Entre as orientações fixadas pela Lei n.º 9-B/2026, com base nos comunicados do Conselho de Ministros e nas análises de Sérvulo & Associados e Cuatrecasas, os principais eixos são:
1. Generalização da comunicação prévia
Sempre que os parâmetros urbanísticos (índices, alinhamentos, cércea, áreas) estejam inequivocamente definidos em PDM, plano de pormenor ou loteamento, a obra passa a ser autorizada por comunicação prévia, deixando de carecer de licença. A comunicação prévia perde formalmente a natureza de controlo prévio — passa a ser um ato declarativo do promotor, baseado em projeto subscrito por técnico habilitado.
2. Conferência única para resolver pareceres contraditórios
Cria-se um mecanismo de conferência única entre todas as entidades que devam pronunciar-se sobre um projeto (CCDR, autoridade de saúde, REN, RAN, IP, infraestruturas), de modo a que pareceres contraditórios sejam resolvidos numa única instância de decisão e em prazos definidos.
3. Compromisso arbitral em conflitos urbanísticos
Alarga-se a possibilidade de recurso à arbitragem para resolver litígios urbanísticos entre promotores e câmaras municipais, oferecendo uma alternativa mais rápida do que o contencioso administrativo tradicional.
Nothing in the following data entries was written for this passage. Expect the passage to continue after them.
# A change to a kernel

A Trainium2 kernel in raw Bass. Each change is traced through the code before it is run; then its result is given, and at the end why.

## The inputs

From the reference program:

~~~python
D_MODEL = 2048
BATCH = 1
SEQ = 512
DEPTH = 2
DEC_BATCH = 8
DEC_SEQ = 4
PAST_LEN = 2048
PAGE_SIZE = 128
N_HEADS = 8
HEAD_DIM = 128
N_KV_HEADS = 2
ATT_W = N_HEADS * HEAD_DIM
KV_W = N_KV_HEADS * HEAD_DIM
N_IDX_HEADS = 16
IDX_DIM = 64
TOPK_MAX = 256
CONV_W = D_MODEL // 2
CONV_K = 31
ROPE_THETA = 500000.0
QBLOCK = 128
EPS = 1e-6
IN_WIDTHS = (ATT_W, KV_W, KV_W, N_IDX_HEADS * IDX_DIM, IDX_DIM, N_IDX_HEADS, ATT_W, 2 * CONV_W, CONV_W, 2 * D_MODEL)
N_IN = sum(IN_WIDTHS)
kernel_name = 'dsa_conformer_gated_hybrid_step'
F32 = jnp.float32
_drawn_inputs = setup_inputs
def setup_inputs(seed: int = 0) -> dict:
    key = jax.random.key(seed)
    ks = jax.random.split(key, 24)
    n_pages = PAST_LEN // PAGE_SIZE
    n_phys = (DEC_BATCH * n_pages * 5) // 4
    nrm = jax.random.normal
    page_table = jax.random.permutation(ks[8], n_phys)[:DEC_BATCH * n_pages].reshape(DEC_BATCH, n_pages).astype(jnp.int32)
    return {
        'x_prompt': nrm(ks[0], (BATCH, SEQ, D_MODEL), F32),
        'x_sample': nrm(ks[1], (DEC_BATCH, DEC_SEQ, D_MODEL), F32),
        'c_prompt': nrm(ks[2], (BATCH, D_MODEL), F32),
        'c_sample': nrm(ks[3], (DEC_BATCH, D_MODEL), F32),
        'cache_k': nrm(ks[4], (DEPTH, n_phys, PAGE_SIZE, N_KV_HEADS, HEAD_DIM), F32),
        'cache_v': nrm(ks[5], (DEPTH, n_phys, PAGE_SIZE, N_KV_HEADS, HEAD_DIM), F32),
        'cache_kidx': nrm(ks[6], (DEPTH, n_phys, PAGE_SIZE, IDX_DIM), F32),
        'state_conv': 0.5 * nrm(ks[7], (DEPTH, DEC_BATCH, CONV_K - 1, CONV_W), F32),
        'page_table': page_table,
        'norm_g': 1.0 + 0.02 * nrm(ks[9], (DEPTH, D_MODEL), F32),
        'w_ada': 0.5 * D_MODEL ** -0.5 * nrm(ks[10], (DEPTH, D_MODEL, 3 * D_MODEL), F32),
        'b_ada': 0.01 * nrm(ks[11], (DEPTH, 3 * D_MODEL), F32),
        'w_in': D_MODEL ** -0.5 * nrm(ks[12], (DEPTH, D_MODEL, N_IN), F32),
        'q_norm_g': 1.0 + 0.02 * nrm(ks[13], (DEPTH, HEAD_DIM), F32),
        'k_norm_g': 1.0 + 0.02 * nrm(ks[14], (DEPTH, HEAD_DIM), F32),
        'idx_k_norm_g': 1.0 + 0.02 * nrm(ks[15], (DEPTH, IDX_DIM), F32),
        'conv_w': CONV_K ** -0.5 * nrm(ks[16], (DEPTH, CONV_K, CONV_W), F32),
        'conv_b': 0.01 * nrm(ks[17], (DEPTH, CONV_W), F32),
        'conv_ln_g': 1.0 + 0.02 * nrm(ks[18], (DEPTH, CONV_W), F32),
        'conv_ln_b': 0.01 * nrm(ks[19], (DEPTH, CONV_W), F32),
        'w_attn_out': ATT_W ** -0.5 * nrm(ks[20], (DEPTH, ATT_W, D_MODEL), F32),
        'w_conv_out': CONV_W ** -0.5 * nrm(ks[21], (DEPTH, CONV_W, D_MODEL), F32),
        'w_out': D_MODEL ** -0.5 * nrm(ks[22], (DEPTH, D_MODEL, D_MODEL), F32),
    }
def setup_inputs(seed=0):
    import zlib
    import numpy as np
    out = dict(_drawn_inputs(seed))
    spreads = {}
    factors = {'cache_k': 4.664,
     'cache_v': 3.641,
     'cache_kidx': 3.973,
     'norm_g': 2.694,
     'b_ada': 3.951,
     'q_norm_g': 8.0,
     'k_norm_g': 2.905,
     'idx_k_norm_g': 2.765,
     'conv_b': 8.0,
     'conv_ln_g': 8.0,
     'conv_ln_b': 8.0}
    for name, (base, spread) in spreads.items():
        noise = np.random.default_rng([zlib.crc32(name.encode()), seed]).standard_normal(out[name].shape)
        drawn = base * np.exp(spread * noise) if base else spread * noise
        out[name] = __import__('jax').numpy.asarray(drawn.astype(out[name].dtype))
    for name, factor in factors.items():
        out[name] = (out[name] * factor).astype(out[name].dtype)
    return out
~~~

4. Manutenção da dispensa em obras de reconstrução
Mantém-se a dispensa de licenciamento e de comunicação prévia para obras de reconstrução nos termos definidos no DL 10/2024 — desde que respeitem volumetria e área e cumpram requisitos técnicos.
5. Liquidação direta de taxas
Mecanismos mais ágeis para liquidação direta de taxas pelos promotores, sem a sequência demorada de notificação-pagamento atualmente em vigor.
O que continua a precisar de licença
Mesmo com a generalização da comunicação prévia, há tipologias de obras que mantêm o controlo prévio por licença:
- Obras de impacto urbanístico relevante (loteamentos, grandes operações de transformação fundiária)
- Obras em imóveis classificados ou em zonas de proteção (Património Cultural)
- Obras em áreas com restrições de utilidade pública (REN, RAN, faixas de proteção a infraestruturas) que exijam parecer vinculativo de entidade externa
- Obras com necessidade de impacte ambiental (AIA)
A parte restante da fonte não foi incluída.